Ingredion: Our new encapsulation matrix will “open up product developers’ creativity”

By Stephen DANIELLS

- Last updated on GMT

Photo credit: Ingredion
Photo credit: Ingredion
Strong consumer demand for sugar-free gum – a ‘sweet’ spot of the industry – will lead to exciting new flavors and nutrient delivery, says ingredient supplier Ingredion, with the company’s new encapsulation matrix opening up product developers’ creativity.

The company’s new ingredient solution – Q-Naturale SF – is described as a sugar-free non-cariogenic encapsulation matrix that enables manufacturers to address increasing consumer demand for sugar-free gums, oral care products and beverages.

Dinah Diaz, market development manager with Ingredion Inc. told us: “We view Q-Naturale SF as an ingredient that will open up product developers’ creativity because its performance is so much superior than gum arabic.”

The ingredient was soft launched last year and is currently being evaluated by Ingredion’s customers, she said.  “It is a matrix containing components that are already being used in one way or another if food, beverage, pharma, nutraceuticals, etc.”

Sugar-free gum

According to Mintel, a survey of gum chewers indicated that 76% view “sugar-free” as an important attribute when selecting a chewing gum. In addition, data from SymphonyIRI indicated that 76% of the entire gum category is of sugar free variety (data based on 52 weeks ending Dec 2011).

“The sugar-free gum market is very attractive to us and our customers because it continues to be the ‘sweet’ spot of the industry,” ​said Diaz. “With our novel encapsulant, I foresee that product developers can look at new and exciting flavors, perhaps delivering some nutritional value to consumers by adding actives, or encapsulating caffeine, etc.”

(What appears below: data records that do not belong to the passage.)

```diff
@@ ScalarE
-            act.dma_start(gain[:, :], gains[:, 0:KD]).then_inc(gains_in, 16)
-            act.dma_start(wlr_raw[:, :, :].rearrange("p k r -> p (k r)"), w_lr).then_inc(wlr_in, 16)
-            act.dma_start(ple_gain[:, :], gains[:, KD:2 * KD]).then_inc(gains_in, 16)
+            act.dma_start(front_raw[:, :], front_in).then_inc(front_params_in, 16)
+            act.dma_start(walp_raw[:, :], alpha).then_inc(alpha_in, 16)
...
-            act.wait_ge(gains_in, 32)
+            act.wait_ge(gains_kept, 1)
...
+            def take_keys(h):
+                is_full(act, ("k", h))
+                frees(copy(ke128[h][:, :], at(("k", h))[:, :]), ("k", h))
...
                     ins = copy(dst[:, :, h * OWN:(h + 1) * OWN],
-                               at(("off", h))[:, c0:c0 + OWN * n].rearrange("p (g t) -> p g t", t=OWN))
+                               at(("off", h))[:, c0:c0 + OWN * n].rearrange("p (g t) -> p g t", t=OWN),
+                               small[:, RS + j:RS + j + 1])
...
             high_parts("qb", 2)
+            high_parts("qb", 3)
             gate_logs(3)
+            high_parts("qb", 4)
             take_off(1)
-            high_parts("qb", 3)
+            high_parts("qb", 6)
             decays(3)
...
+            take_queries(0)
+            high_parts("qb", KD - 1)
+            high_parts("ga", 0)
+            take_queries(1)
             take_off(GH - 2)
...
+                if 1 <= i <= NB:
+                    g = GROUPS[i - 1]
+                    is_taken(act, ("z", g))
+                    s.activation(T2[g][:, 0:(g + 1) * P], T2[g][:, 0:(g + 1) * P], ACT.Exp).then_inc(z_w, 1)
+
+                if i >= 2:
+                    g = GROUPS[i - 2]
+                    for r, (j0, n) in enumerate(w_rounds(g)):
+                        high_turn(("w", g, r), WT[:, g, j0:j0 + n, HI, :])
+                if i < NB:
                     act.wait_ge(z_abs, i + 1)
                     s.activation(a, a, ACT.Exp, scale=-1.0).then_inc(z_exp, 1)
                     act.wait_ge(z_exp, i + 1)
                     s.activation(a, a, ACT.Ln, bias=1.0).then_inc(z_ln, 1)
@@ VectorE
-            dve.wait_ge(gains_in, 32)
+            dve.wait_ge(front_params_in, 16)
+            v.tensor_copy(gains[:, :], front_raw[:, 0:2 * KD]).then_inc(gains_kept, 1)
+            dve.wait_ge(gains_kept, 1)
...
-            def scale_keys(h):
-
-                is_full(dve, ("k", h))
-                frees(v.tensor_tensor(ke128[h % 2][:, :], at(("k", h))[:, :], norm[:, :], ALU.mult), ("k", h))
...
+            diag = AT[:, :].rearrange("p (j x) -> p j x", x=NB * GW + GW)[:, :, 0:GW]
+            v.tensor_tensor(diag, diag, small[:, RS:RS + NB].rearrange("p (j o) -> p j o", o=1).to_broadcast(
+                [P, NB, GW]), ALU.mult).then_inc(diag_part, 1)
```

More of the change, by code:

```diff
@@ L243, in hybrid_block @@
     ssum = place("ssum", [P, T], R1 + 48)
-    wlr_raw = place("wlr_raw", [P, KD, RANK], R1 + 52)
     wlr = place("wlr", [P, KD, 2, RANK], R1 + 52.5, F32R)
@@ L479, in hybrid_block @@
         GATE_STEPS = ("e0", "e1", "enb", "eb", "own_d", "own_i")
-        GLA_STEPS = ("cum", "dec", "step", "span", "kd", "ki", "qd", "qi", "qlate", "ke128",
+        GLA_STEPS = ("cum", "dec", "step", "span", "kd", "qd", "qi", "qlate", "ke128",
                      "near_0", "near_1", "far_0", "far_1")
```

Q-Naturale SF would be listed on labels as “Quillaja extract, non-digestable dextrin, polyol”, she added.

Flavor loading

The encapsulant is optimized for spray drying encapsulations, and offers 40% flavor load, whereas most flavor spray drying is carried out at 20% flavor load. This increase to 40% doubles manufacturing throughput, said the company.

In addition, the ingredient increases the oil/encapsulant ratio from 1:4 to 1:1.5, meaning that, for the same amount of flavor, only 37.5% encapsulant will be used and half of the powder product needs to be handled.

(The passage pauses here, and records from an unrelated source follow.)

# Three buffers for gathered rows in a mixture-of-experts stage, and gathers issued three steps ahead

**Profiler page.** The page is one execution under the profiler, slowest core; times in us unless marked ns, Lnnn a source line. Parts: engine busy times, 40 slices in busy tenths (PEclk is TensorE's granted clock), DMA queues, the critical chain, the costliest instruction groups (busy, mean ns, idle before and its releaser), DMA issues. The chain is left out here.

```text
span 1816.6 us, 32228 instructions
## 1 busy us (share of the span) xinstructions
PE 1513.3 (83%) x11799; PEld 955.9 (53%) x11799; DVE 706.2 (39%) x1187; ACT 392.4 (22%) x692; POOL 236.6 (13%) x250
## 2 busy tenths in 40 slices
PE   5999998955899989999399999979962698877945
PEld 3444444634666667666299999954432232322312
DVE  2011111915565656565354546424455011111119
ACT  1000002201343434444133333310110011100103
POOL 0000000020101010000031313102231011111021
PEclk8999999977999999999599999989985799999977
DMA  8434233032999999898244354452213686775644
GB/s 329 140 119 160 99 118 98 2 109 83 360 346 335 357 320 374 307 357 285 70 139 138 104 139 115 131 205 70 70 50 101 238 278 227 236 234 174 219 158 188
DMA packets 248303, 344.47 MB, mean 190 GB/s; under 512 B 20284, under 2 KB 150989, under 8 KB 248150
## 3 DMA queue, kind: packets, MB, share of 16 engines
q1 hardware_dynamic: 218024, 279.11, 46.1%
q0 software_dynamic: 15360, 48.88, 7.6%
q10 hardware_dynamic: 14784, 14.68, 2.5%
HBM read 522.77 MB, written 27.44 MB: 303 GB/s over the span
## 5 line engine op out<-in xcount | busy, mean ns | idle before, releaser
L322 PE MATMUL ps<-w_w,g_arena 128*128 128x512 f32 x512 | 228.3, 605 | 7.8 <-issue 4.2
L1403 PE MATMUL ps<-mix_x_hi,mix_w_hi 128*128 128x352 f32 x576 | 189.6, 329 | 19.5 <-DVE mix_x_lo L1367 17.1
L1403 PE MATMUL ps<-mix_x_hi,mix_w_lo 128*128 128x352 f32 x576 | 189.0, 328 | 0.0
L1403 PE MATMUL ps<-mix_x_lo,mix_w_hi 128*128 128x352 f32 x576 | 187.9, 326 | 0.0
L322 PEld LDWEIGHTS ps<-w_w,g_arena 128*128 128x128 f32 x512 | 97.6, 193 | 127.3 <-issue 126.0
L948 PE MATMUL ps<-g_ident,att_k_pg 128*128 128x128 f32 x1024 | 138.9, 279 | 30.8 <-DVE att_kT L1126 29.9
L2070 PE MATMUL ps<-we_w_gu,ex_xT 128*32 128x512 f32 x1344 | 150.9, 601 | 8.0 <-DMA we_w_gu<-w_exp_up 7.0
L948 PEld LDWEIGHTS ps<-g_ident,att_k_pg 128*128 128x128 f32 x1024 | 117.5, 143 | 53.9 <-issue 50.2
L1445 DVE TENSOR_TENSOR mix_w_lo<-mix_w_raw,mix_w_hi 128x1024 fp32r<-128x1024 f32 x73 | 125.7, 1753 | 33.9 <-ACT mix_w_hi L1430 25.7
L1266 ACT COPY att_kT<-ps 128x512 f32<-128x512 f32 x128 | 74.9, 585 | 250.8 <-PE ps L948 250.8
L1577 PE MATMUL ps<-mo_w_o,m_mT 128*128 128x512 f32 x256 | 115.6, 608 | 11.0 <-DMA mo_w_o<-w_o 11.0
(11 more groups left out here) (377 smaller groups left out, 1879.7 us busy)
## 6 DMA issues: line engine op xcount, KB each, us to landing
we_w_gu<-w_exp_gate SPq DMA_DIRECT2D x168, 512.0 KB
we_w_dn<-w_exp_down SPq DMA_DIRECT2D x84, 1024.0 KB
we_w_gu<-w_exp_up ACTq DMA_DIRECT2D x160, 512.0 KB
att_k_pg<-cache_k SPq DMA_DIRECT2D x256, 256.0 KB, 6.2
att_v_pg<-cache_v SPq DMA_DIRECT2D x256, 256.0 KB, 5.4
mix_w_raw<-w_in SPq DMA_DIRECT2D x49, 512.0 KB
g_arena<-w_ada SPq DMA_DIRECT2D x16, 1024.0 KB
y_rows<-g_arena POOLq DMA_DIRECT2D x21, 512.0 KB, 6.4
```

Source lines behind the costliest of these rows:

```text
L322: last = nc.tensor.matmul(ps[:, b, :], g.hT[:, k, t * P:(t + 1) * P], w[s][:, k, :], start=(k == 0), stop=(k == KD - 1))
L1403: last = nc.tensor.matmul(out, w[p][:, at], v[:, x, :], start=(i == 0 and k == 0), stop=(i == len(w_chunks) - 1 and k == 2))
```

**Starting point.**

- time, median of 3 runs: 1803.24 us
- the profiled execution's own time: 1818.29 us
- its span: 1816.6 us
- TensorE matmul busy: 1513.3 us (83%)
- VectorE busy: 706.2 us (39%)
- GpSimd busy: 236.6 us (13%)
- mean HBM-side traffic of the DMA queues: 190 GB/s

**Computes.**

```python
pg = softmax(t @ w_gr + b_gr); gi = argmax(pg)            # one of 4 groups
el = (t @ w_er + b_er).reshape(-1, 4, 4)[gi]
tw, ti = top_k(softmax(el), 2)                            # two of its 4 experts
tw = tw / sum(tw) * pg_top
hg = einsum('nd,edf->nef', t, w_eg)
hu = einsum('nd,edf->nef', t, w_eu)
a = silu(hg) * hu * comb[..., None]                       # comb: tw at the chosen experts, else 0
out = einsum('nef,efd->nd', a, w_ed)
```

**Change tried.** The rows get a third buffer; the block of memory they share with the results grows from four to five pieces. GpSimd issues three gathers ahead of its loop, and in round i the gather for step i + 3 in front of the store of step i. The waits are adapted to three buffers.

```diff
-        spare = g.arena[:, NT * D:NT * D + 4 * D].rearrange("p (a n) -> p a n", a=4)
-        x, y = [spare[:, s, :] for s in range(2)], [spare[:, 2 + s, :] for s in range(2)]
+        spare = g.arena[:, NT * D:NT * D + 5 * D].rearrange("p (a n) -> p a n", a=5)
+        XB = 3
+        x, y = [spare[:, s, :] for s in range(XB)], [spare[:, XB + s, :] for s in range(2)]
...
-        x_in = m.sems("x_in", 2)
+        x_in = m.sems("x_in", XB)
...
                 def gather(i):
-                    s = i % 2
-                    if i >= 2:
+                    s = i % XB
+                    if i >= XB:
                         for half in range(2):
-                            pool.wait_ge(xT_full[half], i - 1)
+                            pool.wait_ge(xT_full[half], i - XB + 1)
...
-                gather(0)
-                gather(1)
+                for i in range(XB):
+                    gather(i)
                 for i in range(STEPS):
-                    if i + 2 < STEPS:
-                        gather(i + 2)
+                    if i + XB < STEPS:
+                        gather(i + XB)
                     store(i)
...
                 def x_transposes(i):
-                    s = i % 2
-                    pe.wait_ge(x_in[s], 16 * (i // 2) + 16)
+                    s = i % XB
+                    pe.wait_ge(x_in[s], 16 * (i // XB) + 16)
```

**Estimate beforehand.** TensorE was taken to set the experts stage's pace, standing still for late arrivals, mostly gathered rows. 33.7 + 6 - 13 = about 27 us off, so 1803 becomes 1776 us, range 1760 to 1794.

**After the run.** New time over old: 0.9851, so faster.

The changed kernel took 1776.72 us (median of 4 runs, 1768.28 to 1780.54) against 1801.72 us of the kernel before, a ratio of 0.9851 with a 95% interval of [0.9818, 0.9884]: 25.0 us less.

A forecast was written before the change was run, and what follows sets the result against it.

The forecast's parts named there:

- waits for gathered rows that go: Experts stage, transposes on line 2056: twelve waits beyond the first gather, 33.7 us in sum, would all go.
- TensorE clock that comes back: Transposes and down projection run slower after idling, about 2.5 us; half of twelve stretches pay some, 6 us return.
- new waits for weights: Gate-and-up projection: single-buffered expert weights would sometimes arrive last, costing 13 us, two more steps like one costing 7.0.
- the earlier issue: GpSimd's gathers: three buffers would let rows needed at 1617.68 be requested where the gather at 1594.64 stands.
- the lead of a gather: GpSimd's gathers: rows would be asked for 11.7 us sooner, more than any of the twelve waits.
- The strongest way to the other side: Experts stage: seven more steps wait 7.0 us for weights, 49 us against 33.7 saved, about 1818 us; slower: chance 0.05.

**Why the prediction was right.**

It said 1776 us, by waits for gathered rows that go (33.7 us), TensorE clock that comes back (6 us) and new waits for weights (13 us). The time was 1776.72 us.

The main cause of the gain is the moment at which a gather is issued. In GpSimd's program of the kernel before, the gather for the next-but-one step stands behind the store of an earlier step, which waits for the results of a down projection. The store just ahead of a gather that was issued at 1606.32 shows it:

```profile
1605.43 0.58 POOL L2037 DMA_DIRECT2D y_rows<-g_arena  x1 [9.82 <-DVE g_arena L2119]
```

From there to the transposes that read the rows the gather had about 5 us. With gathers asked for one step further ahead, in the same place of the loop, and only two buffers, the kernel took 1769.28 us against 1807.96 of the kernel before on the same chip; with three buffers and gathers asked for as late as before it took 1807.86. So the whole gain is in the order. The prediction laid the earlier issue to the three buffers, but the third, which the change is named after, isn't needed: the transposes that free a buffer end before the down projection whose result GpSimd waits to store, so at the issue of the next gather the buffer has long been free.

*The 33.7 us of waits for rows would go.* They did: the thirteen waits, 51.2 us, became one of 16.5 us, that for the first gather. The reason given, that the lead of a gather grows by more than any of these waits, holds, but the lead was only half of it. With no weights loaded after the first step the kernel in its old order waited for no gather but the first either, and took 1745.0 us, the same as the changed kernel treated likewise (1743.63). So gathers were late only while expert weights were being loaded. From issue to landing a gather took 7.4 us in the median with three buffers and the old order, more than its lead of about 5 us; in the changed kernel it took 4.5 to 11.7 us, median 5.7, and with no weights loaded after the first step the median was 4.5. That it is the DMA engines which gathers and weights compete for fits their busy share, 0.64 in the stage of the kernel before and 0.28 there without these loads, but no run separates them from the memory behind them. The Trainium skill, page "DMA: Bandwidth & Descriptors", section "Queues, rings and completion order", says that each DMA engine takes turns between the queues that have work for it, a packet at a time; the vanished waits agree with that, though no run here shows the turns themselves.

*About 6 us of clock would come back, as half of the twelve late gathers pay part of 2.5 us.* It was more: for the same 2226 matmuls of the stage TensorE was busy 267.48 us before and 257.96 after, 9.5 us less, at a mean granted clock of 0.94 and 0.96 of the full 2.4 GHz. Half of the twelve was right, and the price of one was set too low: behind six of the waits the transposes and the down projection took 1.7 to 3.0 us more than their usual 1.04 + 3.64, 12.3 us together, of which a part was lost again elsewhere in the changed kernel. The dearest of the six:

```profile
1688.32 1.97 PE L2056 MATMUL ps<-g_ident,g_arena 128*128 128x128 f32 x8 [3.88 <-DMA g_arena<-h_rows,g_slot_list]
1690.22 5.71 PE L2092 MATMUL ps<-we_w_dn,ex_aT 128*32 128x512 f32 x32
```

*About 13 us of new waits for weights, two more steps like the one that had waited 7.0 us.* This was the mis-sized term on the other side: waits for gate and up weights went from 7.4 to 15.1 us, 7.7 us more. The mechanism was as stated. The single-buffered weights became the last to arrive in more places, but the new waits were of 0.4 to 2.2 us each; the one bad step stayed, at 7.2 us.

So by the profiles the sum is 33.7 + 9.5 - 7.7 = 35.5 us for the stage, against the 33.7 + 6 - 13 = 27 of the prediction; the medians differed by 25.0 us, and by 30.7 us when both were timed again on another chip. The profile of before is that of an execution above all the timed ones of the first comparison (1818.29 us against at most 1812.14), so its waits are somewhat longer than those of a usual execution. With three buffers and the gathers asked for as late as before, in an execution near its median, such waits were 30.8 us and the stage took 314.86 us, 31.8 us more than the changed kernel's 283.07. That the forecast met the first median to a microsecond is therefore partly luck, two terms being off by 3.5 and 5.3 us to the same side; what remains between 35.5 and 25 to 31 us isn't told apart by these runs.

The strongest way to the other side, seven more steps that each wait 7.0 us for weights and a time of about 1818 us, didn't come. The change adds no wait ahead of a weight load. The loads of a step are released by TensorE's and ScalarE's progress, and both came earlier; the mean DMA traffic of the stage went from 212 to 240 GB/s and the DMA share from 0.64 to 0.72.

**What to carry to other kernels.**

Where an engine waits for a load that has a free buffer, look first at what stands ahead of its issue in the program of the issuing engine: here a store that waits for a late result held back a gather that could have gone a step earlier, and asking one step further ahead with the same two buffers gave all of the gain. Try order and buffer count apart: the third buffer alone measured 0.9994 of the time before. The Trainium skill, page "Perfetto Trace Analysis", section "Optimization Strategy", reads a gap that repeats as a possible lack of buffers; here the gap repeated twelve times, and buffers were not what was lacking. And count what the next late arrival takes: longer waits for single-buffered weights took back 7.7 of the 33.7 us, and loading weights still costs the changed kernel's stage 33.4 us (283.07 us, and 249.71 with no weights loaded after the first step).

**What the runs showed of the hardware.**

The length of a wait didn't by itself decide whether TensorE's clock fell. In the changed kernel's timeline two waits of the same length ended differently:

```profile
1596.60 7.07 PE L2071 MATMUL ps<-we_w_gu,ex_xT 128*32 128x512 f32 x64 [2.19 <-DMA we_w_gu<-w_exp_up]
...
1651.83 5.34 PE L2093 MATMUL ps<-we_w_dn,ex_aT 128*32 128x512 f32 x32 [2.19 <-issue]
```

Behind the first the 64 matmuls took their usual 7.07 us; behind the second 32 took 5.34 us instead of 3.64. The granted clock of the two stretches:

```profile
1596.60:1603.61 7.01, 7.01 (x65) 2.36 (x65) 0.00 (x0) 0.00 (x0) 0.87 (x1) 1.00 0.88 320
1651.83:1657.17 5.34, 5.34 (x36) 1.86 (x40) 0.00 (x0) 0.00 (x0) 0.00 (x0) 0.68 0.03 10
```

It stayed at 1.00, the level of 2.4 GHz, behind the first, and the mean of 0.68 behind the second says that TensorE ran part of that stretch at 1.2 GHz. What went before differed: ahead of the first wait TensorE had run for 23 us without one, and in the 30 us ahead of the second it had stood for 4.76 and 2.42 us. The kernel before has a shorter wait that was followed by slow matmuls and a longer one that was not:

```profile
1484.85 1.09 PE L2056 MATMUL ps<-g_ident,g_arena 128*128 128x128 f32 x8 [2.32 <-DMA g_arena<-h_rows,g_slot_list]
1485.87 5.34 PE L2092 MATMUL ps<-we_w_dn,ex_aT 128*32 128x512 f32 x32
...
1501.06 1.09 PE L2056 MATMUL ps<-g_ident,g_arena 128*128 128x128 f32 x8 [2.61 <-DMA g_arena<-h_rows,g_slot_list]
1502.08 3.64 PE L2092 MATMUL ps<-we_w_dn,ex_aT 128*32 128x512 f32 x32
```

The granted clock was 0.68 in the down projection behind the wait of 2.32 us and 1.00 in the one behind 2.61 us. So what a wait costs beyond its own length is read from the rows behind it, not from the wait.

These levels are applicable across the different food applications, including gums, sugar-free RTD, and confectioneries, said Diaz.

“Q-Naturale SF enables high oil loads of flavors, actives, nutrients, and any other lipids that can therefore be used in a variety of food applications while still achieving the same benefits of superior encapsulation, cost-in-use efficiencies, longer shelf-life, etc.”